Strengths and limitations

Strengths of the study include the in-depth assessment of study quality and design for gold-standard benchmarks regarding the current state of orthopaedic research. Potential limitations to our study include that it may be possible that higher-quality evidence and lower risk of bias are seen in studies contained within other journals, but this is contradictory to what has been previously reported [8]. Post hoc power calculations were not conducted due to known methodological issues with this approach [50].

Applicability

We provide a summary of the literature with note of areas for improvement, but it should be clear that these concerns are not applicable to all included studies, and the use of many of the methods discussed such as the use of PROMs, the MCID and pragmatic trials is supported when utilised appropriately.

Conclusions

The majority of trauma and orthopaedic RCTs published in high-impact major medical journals have evidence of significant knowledge dissemination, but some notable concerns related to study quality.

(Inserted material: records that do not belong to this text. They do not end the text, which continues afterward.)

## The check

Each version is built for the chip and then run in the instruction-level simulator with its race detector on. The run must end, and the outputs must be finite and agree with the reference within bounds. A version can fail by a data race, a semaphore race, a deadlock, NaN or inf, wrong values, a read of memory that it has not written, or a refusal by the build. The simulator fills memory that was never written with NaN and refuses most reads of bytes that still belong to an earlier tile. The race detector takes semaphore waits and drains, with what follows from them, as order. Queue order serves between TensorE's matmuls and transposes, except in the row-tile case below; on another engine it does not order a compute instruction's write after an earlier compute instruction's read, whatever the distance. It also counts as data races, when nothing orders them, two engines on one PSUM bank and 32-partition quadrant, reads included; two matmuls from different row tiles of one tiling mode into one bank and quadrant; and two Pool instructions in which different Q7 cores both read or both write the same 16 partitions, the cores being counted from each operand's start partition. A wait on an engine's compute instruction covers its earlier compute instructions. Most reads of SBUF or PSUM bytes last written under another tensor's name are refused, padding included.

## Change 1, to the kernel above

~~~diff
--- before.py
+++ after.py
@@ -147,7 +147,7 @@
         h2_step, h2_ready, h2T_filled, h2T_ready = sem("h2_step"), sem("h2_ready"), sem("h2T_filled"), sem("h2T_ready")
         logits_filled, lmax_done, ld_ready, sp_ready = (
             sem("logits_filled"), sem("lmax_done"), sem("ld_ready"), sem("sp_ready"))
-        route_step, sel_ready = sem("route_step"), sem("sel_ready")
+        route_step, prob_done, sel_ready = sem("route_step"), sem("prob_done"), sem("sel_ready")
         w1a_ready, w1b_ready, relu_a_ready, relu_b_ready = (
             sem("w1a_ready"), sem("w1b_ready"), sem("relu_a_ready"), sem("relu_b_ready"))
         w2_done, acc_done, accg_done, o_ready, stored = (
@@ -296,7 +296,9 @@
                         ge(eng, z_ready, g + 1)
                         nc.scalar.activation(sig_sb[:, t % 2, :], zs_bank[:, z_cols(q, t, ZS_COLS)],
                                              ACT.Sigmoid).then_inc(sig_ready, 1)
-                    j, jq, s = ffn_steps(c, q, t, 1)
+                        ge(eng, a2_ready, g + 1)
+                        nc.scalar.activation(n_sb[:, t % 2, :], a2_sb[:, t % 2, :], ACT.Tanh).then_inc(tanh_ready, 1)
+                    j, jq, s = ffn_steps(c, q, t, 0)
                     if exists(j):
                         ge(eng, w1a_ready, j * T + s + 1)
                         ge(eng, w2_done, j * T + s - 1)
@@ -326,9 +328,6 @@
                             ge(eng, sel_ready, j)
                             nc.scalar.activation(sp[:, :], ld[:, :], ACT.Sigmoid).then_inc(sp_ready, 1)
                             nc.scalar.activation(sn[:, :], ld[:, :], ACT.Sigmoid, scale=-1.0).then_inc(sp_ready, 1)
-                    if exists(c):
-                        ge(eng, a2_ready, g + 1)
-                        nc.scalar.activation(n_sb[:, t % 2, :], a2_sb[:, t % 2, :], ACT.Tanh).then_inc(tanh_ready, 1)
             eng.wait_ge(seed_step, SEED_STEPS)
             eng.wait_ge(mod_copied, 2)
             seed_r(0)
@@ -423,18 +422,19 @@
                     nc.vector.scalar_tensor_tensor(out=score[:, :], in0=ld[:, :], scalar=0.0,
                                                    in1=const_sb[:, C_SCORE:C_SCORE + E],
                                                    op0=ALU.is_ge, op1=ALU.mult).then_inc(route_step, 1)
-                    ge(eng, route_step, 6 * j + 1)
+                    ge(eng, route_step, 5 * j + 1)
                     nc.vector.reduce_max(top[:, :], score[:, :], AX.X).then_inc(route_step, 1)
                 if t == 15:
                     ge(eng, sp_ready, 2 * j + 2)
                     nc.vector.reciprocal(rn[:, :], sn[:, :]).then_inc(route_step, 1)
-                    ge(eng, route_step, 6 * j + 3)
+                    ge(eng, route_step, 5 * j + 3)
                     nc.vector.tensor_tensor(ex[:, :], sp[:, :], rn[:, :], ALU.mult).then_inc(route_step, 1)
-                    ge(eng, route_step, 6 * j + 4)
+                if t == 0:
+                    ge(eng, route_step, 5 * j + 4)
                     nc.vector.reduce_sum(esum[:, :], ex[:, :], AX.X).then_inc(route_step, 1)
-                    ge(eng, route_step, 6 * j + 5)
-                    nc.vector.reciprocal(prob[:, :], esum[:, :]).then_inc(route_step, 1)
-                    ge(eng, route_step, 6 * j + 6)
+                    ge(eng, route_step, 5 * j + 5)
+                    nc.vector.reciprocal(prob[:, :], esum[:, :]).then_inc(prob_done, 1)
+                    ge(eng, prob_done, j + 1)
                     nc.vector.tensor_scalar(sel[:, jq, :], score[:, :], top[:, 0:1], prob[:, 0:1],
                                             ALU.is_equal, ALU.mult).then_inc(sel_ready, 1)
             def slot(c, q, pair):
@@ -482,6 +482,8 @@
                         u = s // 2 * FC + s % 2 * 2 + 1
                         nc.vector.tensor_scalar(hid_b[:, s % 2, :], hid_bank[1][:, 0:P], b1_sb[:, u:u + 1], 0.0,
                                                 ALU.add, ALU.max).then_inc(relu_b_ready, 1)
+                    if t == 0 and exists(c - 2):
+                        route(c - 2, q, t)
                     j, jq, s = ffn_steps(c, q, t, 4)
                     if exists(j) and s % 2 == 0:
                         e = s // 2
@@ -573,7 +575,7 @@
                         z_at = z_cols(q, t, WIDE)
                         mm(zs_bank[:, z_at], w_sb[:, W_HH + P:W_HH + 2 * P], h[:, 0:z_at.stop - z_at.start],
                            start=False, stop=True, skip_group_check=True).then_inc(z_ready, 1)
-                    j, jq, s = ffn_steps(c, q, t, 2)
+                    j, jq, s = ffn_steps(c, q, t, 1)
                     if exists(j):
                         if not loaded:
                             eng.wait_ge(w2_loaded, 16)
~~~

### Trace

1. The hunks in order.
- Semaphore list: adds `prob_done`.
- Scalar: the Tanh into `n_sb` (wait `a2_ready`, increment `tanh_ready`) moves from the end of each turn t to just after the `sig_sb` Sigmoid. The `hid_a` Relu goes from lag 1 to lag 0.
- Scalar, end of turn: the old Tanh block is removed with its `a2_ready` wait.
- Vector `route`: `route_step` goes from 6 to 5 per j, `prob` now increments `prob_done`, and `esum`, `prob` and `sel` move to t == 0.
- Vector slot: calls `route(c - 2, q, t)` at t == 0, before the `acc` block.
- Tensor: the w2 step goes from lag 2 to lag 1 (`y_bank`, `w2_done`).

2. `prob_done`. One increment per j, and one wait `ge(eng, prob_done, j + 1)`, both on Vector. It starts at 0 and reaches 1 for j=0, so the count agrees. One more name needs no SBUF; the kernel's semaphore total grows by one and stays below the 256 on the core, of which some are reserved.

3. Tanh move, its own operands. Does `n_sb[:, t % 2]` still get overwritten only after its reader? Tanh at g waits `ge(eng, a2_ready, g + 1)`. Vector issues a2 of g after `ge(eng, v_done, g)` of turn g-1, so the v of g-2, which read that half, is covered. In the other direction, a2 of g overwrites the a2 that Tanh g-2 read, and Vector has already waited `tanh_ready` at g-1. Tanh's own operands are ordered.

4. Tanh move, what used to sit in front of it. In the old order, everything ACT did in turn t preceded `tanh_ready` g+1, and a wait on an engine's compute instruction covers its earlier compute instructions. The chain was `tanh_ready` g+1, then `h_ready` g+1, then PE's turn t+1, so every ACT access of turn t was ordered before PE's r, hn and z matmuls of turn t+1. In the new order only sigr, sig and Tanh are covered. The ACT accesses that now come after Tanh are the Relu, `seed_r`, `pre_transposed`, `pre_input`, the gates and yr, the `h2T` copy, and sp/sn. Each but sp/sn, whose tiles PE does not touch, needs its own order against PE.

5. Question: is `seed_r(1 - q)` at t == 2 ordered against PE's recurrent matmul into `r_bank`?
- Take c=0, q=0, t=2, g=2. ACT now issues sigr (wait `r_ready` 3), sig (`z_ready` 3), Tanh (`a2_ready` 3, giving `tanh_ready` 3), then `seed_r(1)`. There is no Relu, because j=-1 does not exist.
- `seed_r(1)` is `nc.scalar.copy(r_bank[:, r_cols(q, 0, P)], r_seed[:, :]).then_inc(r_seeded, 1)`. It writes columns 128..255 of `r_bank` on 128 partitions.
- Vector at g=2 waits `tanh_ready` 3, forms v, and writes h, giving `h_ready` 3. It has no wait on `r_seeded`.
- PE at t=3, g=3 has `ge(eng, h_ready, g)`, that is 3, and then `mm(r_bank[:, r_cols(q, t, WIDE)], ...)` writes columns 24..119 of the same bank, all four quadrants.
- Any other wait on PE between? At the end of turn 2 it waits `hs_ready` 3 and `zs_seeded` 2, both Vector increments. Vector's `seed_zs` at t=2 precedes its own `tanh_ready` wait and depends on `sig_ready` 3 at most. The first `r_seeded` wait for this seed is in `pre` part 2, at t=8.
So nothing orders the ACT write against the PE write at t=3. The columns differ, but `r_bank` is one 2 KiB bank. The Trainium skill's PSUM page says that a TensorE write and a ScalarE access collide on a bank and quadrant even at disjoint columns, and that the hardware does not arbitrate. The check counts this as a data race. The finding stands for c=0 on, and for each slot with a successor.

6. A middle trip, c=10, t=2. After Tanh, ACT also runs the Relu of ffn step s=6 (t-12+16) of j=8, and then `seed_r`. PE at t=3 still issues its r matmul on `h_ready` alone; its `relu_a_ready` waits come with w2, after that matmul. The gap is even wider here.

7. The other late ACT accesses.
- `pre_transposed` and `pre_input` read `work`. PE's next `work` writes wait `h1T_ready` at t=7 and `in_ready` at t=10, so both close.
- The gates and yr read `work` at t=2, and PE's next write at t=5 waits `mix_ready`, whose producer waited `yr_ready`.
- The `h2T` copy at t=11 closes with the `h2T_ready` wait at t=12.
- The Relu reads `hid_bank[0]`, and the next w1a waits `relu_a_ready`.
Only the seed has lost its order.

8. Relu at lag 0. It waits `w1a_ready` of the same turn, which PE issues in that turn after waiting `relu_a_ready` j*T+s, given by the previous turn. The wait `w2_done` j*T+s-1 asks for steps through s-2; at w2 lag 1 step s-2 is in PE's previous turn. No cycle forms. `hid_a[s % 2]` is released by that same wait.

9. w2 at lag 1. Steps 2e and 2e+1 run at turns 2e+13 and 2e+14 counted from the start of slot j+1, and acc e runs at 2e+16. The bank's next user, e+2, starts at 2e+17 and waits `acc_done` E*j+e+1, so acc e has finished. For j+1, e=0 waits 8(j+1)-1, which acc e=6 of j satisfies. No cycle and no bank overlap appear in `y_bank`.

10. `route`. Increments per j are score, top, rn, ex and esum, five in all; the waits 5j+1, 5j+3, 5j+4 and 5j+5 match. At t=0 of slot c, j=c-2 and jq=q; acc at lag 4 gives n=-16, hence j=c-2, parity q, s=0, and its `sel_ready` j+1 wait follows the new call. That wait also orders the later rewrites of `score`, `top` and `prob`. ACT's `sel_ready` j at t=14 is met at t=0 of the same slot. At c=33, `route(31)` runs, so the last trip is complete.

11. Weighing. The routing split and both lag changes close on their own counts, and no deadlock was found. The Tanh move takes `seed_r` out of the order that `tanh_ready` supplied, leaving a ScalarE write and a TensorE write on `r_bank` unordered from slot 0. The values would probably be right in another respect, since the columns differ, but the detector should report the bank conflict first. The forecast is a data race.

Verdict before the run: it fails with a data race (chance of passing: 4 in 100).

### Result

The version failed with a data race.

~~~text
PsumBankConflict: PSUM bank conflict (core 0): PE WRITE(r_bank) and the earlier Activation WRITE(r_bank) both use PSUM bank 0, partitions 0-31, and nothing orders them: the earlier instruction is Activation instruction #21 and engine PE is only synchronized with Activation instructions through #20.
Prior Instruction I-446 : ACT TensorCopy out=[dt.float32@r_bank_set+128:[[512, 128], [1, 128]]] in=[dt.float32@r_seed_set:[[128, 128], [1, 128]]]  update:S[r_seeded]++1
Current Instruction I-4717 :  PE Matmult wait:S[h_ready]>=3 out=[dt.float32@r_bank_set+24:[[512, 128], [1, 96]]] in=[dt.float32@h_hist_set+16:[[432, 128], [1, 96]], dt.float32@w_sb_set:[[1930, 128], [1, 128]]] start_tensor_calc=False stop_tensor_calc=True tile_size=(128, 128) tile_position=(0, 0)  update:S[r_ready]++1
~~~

We suggest the following changes may assist in future publication of low-risk trials: International co-operation in the development and funding of large-scale multi-centre randomised trials, appropriate calculation of the relevant MCID for the study hypothesis with use of widely validated PROMs, measures to improve trial retention, blinding of participants to intervention allocation when utilising PROMs, prior assessment of community equipoise (with potential increased use of explanatory trials where appropriate), and potential use of Bayesian approaches to trial design.

Caution should be used in the interpretation of highly pragmatic trials as these appear less likely to be associated with statistically significant results, although the exact nature of this relationship is unclear.